- **Activity**
Copy the records exactly. Include every line.

- **Listed records**

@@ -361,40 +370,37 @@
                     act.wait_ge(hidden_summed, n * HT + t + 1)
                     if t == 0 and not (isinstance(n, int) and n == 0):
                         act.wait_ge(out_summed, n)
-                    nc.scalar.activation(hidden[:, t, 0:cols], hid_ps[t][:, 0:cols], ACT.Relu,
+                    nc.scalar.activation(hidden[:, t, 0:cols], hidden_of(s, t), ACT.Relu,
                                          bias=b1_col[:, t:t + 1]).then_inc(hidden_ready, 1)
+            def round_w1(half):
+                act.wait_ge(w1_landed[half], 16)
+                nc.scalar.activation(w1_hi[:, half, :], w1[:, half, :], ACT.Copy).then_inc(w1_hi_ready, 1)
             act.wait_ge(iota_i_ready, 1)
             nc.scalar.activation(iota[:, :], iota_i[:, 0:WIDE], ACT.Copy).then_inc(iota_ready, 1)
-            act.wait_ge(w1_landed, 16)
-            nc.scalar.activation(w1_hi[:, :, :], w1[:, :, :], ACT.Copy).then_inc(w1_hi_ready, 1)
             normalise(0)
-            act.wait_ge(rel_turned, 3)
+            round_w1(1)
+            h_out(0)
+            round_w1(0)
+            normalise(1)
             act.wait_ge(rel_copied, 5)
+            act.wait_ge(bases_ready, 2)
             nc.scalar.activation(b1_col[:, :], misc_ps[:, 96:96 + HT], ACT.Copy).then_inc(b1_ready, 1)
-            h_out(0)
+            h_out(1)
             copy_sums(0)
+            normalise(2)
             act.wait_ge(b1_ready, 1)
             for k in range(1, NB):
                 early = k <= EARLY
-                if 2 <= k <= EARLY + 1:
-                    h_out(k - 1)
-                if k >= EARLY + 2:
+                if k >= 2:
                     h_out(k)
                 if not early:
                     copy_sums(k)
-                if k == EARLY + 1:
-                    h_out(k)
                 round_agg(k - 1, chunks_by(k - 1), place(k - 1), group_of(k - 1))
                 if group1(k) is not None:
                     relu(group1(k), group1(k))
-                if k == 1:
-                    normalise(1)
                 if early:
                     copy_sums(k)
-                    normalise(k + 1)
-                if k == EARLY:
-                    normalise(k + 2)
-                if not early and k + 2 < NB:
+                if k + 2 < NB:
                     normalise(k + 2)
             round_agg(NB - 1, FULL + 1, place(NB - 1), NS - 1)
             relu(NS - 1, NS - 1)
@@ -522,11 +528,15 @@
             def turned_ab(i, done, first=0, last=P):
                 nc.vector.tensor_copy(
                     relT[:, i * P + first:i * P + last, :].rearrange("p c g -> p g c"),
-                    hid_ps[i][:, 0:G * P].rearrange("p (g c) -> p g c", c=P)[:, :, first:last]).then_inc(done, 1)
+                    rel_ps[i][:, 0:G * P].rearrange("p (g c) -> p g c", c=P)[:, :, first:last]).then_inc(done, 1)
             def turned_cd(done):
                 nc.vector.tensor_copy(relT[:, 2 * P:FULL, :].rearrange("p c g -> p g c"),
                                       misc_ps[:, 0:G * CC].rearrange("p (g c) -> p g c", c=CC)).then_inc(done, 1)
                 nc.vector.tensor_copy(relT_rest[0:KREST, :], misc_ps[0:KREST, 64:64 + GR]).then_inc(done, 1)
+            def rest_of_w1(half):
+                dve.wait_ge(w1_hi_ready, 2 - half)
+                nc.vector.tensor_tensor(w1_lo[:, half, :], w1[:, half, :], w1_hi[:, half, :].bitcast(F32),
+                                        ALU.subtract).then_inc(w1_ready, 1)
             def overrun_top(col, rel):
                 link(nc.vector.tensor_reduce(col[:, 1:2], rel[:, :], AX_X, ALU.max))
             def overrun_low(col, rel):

- **Result of this exercise**
@@ -361,40 +370,37 @@
                     act.wait_ge(hidden_summed, n * HT + t + 1)
                     if t == 0 and not (isinstance(n, int) and n == 0):
                         act.wait_ge(out_summed, n)
-                    nc.scalar.activation(hidden[:, t, 0:cols], hid_ps[t][:, 0:cols], ACT.Relu,
+                    nc.scalar.activation(hidden[:, t, 0:cols], hidden_of(s, t), ACT.Relu,
                                          bias=b1_col[:, t:t + 1]).then_inc(hidden_ready, 1)
+            def round_w1(half):
+                act.wait_ge(w1_landed[half], 16)
+                nc.scalar.activation(w1_hi[:, half, :], w1[:, half, :], ACT.Copy).then_inc(w1_hi_ready, 1)
             act.wait_ge(iota_i_ready, 1)
             nc.scalar.activation(iota[:, :], iota_i[:, 0:WIDE], ACT.Copy).then_inc(iota_ready, 1)
-            act.wait_ge(w1_landed, 16)
-            nc.scalar.activation(w1_hi[:, :, :], w1[:, :, :], ACT.Copy).then_inc(w1_hi_ready, 1)
             normalise(0)
-            act.wait_ge(rel_turned, 3)
+            round_w1(1)
+            h_out(0)
+            round_w1(0)
+            normalise(1)
             act.wait_ge(rel_copied, 5)
+            act.wait_ge(bases_ready, 2)
             nc.scalar.activation(b1_col[:, :], misc_ps[:, 96:96 + HT], ACT.Copy).then_inc(b1_ready, 1)
-            h_out(0)
+            h_out(1)
             copy_sums(0)
+            normalise(2)
             act.wait_ge(b1_ready, 1)
             for k in range(1, NB):
                 early = k <= EARLY
-                if 2 <= k <= EARLY + 1:
-                    h_out(k - 1)
-                if k >= EARLY + 2:
+                if k >= 2:
                     h_out(k)
                 if not early:
                     copy_sums(k)
-                if k == EARLY + 1:
-                    h_out(k)
                 round_agg(k - 1, chunks_by(k - 1), place(k - 1), group_of(k - 1))
                 if group1(k) is not None:
                     relu(group1(k), group1(k))
-                if k == 1:
-                    normalise(1)
                 if early:
                     copy_sums(k)
-                    normalise(k + 1)
-                if k == EARLY:
-                    normalise(k + 2)
-                if not early and k + 2 < NB:
+                if k + 2 < NB:
                     normalise(k + 2)
             round_agg(NB - 1, FULL + 1, place(NB - 1), NS - 1)
             relu(NS - 1, NS - 1)
@@ -522,11 +528,15 @@
             def turned_ab(i, done, first=0, last=P):
                 nc.vector.tensor_copy(
                     relT[:, i * P + first:i * P + last, :].rearrange("p c g -> p g c"),
-                    hid_ps[i][:, 0:G * P].rearrange("p (g c) -> p g c", c=P)[:, :, first:last]).then_inc(done, 1)
+                    rel_ps[i][:, 0:G * P].rearrange("p (g c) -> p g c", c=P)[:, :, first:last]).then_inc(done, 1)
             def turned_cd(done):
                 nc.vector.tensor_copy(relT[:, 2 * P:FULL, :].rearrange("p c g -> p g c"),
                                       misc_ps[:, 0:G * CC].rearrange("p (g c) -> p g c", c=CC)).then_inc(done, 1)
                 nc.vector.tensor_copy(relT_rest[0:KREST, :], misc_ps[0:KREST, 64:64 + GR]).then_inc(done, 1)
+            def rest_of_w1(half):
+                dve.wait_ge(w1_hi_ready, 2 - half)
+                nc.vector.tensor_tensor(w1_lo[:, half, :], w1[:, half, :], w1_hi[:, half, :].bitcast(F32),
+                                        ALU.subtract).then_inc(w1_ready, 1)
             def overrun_top(col, rel):
                 link(nc.vector.tensor_reduce(col[:, 1:2], rel[:, :], AX_X, ALU.max))
             def overrun_low(col, rel):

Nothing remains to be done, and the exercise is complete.